### EXERCISE OBJECTIVE
Set each line of the records down again exactly, please.

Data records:
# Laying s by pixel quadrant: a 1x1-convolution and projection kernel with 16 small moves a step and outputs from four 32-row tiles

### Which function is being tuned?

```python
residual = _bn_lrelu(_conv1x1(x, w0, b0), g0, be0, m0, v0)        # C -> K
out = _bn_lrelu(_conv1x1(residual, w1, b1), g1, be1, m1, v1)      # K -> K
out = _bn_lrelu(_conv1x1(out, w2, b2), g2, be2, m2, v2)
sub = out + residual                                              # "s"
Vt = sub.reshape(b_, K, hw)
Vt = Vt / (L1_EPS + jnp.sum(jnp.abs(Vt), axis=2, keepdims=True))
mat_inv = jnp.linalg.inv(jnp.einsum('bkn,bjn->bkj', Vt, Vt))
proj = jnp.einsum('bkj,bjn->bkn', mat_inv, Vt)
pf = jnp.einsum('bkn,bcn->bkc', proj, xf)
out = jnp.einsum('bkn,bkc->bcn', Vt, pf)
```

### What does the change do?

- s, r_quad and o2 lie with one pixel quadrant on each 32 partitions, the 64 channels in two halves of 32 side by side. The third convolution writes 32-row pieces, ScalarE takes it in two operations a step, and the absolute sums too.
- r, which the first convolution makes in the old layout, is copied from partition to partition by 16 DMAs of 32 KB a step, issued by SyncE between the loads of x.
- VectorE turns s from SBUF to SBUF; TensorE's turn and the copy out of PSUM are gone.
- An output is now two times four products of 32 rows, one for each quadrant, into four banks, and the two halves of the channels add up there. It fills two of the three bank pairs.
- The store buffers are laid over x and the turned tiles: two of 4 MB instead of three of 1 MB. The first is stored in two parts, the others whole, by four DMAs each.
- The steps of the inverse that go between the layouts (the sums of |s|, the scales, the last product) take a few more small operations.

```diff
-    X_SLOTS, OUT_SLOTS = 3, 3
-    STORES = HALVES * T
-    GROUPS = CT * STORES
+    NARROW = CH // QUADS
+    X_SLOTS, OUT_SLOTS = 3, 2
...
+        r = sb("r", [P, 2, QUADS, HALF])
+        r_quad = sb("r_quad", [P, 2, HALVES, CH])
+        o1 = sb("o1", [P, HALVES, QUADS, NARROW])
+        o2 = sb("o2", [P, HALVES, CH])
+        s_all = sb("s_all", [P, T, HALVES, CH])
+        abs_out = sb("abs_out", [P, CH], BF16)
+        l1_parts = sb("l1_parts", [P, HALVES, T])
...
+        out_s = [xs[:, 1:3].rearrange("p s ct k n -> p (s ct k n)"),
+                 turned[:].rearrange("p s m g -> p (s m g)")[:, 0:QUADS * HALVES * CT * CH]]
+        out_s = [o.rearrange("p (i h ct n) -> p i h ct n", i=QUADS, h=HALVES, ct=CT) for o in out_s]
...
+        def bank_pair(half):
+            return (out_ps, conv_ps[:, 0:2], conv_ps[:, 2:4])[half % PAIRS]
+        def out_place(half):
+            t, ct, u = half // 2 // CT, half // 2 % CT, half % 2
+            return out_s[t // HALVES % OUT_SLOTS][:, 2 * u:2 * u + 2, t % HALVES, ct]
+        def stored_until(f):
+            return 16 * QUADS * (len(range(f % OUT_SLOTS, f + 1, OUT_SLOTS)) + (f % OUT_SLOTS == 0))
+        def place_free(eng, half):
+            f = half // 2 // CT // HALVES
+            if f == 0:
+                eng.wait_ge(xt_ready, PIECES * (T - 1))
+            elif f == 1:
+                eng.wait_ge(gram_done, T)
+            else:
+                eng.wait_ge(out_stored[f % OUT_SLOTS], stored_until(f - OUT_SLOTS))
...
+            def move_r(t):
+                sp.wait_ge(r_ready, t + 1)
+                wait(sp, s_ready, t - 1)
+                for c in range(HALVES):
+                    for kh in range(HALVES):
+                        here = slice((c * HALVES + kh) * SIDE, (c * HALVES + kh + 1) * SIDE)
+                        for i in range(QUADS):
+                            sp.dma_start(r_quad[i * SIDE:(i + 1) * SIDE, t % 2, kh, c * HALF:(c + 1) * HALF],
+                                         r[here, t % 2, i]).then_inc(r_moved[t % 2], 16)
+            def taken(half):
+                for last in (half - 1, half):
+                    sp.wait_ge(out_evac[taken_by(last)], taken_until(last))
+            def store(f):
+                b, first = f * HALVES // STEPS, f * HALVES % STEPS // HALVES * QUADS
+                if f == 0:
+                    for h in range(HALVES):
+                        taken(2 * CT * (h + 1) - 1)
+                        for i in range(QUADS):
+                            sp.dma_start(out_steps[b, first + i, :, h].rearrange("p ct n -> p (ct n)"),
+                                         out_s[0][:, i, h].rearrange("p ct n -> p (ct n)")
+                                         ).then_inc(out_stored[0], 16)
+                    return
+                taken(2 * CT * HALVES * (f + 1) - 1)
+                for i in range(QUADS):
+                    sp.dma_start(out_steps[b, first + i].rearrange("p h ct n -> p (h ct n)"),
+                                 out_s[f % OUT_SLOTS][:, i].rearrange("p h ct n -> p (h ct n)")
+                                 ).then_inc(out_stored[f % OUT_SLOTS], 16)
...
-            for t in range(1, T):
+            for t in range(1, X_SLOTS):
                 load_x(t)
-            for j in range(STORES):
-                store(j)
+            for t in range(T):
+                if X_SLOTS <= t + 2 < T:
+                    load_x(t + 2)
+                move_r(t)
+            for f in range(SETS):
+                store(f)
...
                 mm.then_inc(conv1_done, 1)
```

### EXERCISE RESULT
# Laying s by pixel quadrant: a 1x1-convolution and projection kernel with 16 small moves a step and outputs from four 32-row tiles

### Which function is being tuned?

```python
residual = _bn_lrelu(_conv1x1(x, w0, b0), g0, be0, m0, v0)        # C -> K
out = _bn_lrelu(_conv1x1(residual, w1, b1), g1, be1, m1, v1)      # K -> K
out = _bn_lrelu(_conv1x1(out, w2, b2), g2, be2, m2, v2)
sub = out + residual                                              # "s"
Vt = sub.reshape(b_, K, hw)
Vt = Vt / (L1_EPS + jnp.sum(jnp.abs(Vt), axis=2, keepdims=True))
mat_inv = jnp.linalg.inv(jnp.einsum('bkn,bjn->bkj', Vt, Vt))
proj = jnp.einsum('bkj,bjn->bkn', mat_inv, Vt)
pf = jnp.einsum('bkn,bcn->bkc', proj, xf)
out = jnp.einsum('bkn,bkc->bcn', Vt, pf)
```

### What does the change do?

- s, r_quad and o2 lie with one pixel quadrant on each 32 partitions, the 64 channels in two halves of 32 side by side. The third convolution writes 32-row pieces, ScalarE takes it in two operations a step, and the absolute sums too.
- r, which the first convolution makes in the old layout, is copied from partition to partition by 16 DMAs of 32 KB a step, issued by SyncE between the loads of x.
- VectorE turns s from SBUF to SBUF; TensorE's turn and the copy out of PSUM are gone.
- An output is now two times four products of 32 rows, one for each quadrant, into four banks, and the two halves of the channels add up there. It fills two of the three bank pairs.
- The store buffers are laid over x and the turned tiles: two of 4 MB instead of three of 1 MB. The first is stored in two parts, the others whole, by four DMAs each.
- The steps of the inverse that go between the layouts (the sums of |s|, the scales, the last product) take a few more small operations.

```diff
-    X_SLOTS, OUT_SLOTS = 3, 3
-    STORES = HALVES * T
-    GROUPS = CT * STORES
+    NARROW = CH // QUADS
+    X_SLOTS, OUT_SLOTS = 3, 2
...
+        r = sb("r", [P, 2, QUADS, HALF])
+        r_quad = sb("r_quad", [P, 2, HALVES, CH])
+        o1 = sb("o1", [P, HALVES, QUADS, NARROW])
+        o2 = sb("o2", [P, HALVES, CH])
+        s_all = sb("s_all", [P, T, HALVES, CH])
+        abs_out = sb("abs_out", [P, CH], BF16)
+        l1_parts = sb("l1_parts", [P, HALVES, T])
...
+        out_s = [xs[:, 1:3].rearrange("p s ct k n -> p (s ct k n)"),
+                 turned[:].rearrange("p s m g -> p (s m g)")[:, 0:QUADS * HALVES * CT * CH]]
+        out_s = [o.rearrange("p (i h ct n) -> p i h ct n", i=QUADS, h=HALVES, ct=CT) for o in out_s]
...
+        def bank_pair(half):
+            return (out_ps, conv_ps[:, 0:2], conv_ps[:, 2:4])[half % PAIRS]
+        def out_place(half):
+            t, ct, u = half // 2 // CT, half // 2 % CT, half % 2
+            return out_s[t // HALVES % OUT_SLOTS][:, 2 * u:2 * u + 2, t % HALVES, ct]
+        def stored_until(f):
+            return 16 * QUADS * (len(range(f % OUT_SLOTS, f + 1, OUT_SLOTS)) + (f % OUT_SLOTS == 0))
+        def place_free(eng, half):
+            f = half // 2 // CT // HALVES
+            if f == 0:
+                eng.wait_ge(xt_ready, PIECES * (T - 1))
+            elif f == 1:
+                eng.wait_ge(gram_done, T)
+            else:
+                eng.wait_ge(out_stored[f % OUT_SLOTS], stored_until(f - OUT_SLOTS))
...
+            def move_r(t):
+                sp.wait_ge(r_ready, t + 1)
+                wait(sp, s_ready, t - 1)
+                for c in range(HALVES):
+                    for kh in range(HALVES):
+                        here = slice((c * HALVES + kh) * SIDE, (c * HALVES + kh + 1) * SIDE)
+                        for i in range(QUADS):
+                            sp.dma_start(r_quad[i * SIDE:(i + 1) * SIDE, t % 2, kh, c * HALF:(c + 1) * HALF],
+                                         r[here, t % 2, i]).then_inc(r_moved[t % 2], 16)
+            def taken(half):
+                for last in (half - 1, half):
+                    sp.wait_ge(out_evac[taken_by(last)], taken_until(last))
+            def store(f):
+                b, first = f * HALVES // STEPS, f * HALVES % STEPS // HALVES * QUADS
+                if f == 0:
+                    for h in range(HALVES):
+                        taken(2 * CT * (h + 1) - 1)
+                        for i in range(QUADS):
+                            sp.dma_start(out_steps[b, first + i, :, h].rearrange("p ct n -> p (ct n)"),
+                                         out_s[0][:, i, h].rearrange("p ct n -> p (ct n)")
+                                         ).then_inc(out_stored[0], 16)
+                    return
+                taken(2 * CT * HALVES * (f + 1) - 1)
+                for i in range(QUADS):
+                    sp.dma_start(out_steps[b, first + i].rearrange("p h ct n -> p (h ct n)"),
+                                 out_s[f % OUT_SLOTS][:, i].rearrange("p h ct n -> p (h ct n)")
+                                 ).then_inc(out_stored[f % OUT_SLOTS], 16)
...
-            for t in range(1, T):
+            for t in range(1, X_SLOTS):
                 load_x(t)
-            for j in range(STORES):
-                store(j)
+            for t in range(T):
+                if X_SLOTS <= t + 2 < T:
+                    load_x(t + 2)
+                move_r(t)
+            for f in range(SETS):
+                store(f)
...
                 mm.then_inc(conv1_done, 1)
```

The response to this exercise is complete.